== Try it ==
Using the data that follows, report how many lines include "goes"; output no other text.

== Available data ==
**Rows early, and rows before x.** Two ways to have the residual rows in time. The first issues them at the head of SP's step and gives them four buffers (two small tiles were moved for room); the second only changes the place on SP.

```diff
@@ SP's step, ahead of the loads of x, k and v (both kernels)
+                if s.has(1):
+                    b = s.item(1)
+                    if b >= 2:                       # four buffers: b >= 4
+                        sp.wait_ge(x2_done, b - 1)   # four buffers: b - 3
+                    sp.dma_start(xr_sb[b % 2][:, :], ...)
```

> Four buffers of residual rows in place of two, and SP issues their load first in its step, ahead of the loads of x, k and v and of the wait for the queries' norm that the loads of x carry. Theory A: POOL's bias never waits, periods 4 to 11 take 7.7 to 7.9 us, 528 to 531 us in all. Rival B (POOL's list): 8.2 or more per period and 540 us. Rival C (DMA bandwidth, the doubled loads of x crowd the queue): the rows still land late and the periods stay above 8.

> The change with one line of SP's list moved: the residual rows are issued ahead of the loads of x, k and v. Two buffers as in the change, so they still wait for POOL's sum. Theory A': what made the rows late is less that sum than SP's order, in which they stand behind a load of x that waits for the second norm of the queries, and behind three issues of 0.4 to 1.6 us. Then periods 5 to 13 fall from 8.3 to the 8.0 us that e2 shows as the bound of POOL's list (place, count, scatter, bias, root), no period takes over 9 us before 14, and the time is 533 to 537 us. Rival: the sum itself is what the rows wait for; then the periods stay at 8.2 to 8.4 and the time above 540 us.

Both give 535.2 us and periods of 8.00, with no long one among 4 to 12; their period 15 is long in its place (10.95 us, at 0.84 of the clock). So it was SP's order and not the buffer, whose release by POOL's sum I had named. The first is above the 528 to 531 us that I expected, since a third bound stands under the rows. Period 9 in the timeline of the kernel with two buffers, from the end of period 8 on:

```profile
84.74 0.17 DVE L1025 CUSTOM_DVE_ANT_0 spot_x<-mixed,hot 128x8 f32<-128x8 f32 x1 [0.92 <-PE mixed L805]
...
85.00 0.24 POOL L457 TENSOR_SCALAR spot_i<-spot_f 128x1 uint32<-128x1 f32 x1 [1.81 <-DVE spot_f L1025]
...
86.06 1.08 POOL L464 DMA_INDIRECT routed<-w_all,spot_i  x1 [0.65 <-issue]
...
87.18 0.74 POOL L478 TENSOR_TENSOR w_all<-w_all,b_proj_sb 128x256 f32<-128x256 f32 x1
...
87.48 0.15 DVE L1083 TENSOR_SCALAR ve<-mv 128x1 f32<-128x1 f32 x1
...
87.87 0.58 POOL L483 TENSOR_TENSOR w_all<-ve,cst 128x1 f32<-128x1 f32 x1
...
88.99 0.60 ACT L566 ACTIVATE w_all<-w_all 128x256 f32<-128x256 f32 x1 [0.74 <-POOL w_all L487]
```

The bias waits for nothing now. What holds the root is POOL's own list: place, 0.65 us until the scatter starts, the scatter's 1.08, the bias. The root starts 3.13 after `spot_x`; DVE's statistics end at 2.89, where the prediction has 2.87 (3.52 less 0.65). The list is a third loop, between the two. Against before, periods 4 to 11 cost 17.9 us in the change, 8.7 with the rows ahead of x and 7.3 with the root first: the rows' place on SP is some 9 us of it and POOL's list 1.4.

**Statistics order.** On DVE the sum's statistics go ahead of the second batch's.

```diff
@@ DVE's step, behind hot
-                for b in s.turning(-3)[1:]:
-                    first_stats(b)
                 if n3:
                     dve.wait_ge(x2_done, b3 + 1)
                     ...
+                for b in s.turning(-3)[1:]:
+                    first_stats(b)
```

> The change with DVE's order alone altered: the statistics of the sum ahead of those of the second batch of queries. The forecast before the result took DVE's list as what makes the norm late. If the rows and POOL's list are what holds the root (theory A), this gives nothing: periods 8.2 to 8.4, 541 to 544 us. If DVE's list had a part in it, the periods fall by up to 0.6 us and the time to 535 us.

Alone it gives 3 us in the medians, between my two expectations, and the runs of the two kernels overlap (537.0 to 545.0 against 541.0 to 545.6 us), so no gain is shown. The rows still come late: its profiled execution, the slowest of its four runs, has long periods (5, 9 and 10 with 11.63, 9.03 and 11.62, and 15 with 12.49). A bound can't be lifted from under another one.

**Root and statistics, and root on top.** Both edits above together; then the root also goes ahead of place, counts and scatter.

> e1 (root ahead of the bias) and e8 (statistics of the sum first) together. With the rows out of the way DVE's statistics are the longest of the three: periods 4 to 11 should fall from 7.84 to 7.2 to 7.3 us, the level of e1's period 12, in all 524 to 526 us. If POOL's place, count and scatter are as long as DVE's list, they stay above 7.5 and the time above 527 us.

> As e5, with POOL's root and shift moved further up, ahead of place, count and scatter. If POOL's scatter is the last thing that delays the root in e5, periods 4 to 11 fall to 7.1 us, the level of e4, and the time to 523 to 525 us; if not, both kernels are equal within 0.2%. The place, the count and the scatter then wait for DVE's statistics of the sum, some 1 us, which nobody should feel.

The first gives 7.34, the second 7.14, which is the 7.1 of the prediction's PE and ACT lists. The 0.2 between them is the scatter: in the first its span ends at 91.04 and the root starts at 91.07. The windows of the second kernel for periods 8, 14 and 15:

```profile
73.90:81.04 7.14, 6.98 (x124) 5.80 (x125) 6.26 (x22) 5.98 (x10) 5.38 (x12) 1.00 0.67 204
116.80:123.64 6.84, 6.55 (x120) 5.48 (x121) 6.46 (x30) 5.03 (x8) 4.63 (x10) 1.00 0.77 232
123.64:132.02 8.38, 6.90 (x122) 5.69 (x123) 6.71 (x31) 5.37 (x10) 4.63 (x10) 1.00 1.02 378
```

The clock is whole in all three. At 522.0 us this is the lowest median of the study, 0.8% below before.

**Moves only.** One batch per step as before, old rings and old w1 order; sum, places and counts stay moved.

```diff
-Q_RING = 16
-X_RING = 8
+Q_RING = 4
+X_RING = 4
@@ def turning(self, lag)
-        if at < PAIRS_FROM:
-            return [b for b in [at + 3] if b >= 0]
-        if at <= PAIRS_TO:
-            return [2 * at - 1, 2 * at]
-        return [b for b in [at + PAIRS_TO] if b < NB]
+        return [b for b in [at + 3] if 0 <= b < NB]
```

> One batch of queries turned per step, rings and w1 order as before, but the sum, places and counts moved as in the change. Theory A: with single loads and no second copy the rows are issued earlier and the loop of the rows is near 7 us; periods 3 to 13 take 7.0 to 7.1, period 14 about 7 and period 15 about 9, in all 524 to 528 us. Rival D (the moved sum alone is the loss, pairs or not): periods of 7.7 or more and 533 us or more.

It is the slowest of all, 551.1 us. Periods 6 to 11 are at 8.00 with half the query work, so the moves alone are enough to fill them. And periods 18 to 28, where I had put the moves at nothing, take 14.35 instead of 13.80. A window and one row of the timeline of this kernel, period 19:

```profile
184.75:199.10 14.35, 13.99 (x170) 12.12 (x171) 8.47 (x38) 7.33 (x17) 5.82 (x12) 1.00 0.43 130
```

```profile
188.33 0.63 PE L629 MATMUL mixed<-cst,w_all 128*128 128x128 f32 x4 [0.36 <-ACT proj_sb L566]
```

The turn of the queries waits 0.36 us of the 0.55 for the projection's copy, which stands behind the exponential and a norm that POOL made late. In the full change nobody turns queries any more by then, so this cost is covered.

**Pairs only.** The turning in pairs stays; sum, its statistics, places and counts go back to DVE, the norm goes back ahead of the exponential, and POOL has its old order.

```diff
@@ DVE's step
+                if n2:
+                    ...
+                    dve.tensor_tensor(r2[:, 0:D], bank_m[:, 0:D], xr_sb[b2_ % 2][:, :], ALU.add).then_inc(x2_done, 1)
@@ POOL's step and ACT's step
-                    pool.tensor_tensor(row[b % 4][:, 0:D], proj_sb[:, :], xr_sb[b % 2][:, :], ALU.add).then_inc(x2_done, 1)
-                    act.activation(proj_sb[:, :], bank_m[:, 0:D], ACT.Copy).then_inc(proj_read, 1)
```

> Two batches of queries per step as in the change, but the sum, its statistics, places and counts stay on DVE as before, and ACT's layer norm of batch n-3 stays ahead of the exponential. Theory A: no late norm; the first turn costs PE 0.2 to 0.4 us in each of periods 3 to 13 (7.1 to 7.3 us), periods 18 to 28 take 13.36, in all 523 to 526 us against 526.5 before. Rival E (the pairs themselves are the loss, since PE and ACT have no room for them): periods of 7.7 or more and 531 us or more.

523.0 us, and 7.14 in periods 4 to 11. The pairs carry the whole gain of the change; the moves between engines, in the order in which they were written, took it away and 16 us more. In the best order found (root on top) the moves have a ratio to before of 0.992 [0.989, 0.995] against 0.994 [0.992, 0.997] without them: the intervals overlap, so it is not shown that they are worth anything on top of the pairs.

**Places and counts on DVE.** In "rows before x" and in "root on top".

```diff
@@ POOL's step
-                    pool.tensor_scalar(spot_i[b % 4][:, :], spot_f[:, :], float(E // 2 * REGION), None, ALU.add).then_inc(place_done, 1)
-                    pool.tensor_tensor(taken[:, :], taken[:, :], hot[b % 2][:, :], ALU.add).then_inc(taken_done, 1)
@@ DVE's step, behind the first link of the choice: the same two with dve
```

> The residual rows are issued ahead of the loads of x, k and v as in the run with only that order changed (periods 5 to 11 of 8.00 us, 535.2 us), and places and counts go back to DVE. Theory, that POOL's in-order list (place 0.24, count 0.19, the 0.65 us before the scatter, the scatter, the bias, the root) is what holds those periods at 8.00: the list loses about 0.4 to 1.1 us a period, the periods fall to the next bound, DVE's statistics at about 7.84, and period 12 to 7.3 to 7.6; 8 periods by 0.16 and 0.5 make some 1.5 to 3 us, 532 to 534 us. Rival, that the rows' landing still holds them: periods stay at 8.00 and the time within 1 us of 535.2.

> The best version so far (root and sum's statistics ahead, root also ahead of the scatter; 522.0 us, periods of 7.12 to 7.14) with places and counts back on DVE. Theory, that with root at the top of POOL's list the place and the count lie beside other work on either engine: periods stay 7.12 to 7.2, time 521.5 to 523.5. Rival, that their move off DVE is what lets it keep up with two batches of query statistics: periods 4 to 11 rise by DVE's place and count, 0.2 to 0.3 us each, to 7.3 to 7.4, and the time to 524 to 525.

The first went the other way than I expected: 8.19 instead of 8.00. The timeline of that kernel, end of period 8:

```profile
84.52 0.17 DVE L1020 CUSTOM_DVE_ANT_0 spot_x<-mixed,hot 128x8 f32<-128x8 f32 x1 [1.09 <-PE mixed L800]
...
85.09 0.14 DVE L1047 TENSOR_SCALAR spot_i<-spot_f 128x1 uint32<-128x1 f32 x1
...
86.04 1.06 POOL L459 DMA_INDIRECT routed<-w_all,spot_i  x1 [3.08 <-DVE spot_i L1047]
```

== Output of the exercise ==
2